To make your queries use an index... use this formula on the input filtering parameters first, or on the "other" side of the equal sign from the tables date time field, so that the query optimizer does not have to run the calculation on every datetime field in the table to determine which rows satisfy the filter predicate. This makes your search argument "SARG-able" (Search ARGument)

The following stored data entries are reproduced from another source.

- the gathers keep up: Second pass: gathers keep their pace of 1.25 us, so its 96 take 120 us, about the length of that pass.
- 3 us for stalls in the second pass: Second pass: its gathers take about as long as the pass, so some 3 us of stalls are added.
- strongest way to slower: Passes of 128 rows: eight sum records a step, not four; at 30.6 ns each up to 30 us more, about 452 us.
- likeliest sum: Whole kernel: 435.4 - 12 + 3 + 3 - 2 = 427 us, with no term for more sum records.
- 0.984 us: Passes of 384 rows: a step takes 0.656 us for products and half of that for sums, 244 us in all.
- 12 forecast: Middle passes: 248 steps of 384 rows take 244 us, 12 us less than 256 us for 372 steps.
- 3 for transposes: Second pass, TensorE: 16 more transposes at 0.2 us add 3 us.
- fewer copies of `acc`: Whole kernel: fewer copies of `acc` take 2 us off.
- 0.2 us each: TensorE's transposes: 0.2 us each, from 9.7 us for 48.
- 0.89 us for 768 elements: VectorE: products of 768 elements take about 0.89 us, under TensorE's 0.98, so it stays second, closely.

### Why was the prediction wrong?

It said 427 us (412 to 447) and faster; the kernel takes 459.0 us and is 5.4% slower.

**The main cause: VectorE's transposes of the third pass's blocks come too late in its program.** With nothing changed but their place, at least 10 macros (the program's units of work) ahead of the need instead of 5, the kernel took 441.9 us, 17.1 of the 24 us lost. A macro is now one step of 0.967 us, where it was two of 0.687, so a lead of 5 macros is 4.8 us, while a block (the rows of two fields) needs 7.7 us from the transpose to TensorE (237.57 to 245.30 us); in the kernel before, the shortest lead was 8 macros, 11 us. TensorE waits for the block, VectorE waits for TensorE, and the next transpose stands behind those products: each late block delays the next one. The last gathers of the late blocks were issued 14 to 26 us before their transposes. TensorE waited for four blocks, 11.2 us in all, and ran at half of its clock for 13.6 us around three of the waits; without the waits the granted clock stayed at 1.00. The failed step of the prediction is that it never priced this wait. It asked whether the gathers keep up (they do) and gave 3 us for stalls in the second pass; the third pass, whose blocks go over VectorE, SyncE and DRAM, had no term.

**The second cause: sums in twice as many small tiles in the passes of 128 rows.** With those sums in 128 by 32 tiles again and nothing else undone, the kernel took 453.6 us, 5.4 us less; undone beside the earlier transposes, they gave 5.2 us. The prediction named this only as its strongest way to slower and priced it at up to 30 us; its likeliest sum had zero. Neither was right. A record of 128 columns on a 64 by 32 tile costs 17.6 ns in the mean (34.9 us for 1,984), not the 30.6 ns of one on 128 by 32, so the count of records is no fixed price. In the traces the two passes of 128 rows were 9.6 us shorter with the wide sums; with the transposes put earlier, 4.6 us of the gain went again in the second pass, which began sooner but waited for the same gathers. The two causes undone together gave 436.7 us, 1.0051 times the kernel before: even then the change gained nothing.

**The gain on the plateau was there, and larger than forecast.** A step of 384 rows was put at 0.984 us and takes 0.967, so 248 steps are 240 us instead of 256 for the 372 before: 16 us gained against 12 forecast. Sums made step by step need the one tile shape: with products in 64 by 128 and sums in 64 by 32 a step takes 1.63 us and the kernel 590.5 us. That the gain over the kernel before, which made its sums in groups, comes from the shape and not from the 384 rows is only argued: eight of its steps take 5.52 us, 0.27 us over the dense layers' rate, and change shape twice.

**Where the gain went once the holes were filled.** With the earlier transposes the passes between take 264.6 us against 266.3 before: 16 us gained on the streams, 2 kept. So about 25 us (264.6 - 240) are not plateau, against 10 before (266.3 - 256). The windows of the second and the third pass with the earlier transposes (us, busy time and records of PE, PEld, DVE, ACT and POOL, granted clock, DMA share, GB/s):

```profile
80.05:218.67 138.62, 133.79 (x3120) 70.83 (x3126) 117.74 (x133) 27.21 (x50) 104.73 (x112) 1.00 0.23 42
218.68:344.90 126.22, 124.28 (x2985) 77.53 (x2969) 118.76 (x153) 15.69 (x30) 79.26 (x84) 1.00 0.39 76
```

 Where MyDateTimeColumn > DateAdd(day,       
         datediff(day,0, @MydateParameter), 0)    -- SARG-able

rather than

 Where DateAdd(day, datediff(day,0,       
   MyDateTimeColumn ), 0) > MydateParameter -- Not SARG-able •

In your case, this means use

   Select *
   FROM [myTable]  
   WHERE [myDate]  > @someDate - 1  

rather than

   Select *
   FROM [myTable]  
   WHERE [myDate] + 1  > @someDate   

NOTE. Internally, the second integer (the time part) stores ticks. In a day there are 24 x 60 X 60 X 300 = 25,920,000 ticks (serendipitously just below the max value a 32 bit integer can hold). However, you do not need to worry about this when arithmetically modifying a datetime... When adding or subtracting values from datetimes you can treat the value as a fraction as though it was exactly equal to the fractional portion of a day, as though the complete datetime value was a floating point number consisting of an integer portion representing the date and the fractional portion representing the time). i.e.,

  Declare @Dt DateTime Set @Dt = getdate()
  Set @Dt = @Dt + 1.0/24 -- Adds one hour
  Select @Dt
  Set @Dt = @Dt - .25 -- Moves back 6 hours
  Select @Dt


Simply adding a number to a DATE type does not work.

This works:

SELECT CAST('2014-11-21 14:30' AS DATETIME) + 1

This does not:

SELECT CAST('2014-11-21 14:30' AS DATE) + 1

This can be an issue when updating database drivers that may map a date type to DATETIME (because that's all there was in SQL2005), but change to use DATE.


It should add 1 day (24 hours) to the date, adding 0.5 will had half a day (12 hours) and adding 2 will add days (48 hours), etc. But @Barry makes a good point in his comment. You could try it and find out.

If you want to add other minutes, seconds, milliseconds, etc. You should use the DATEADD function that is built-in to SQL Server.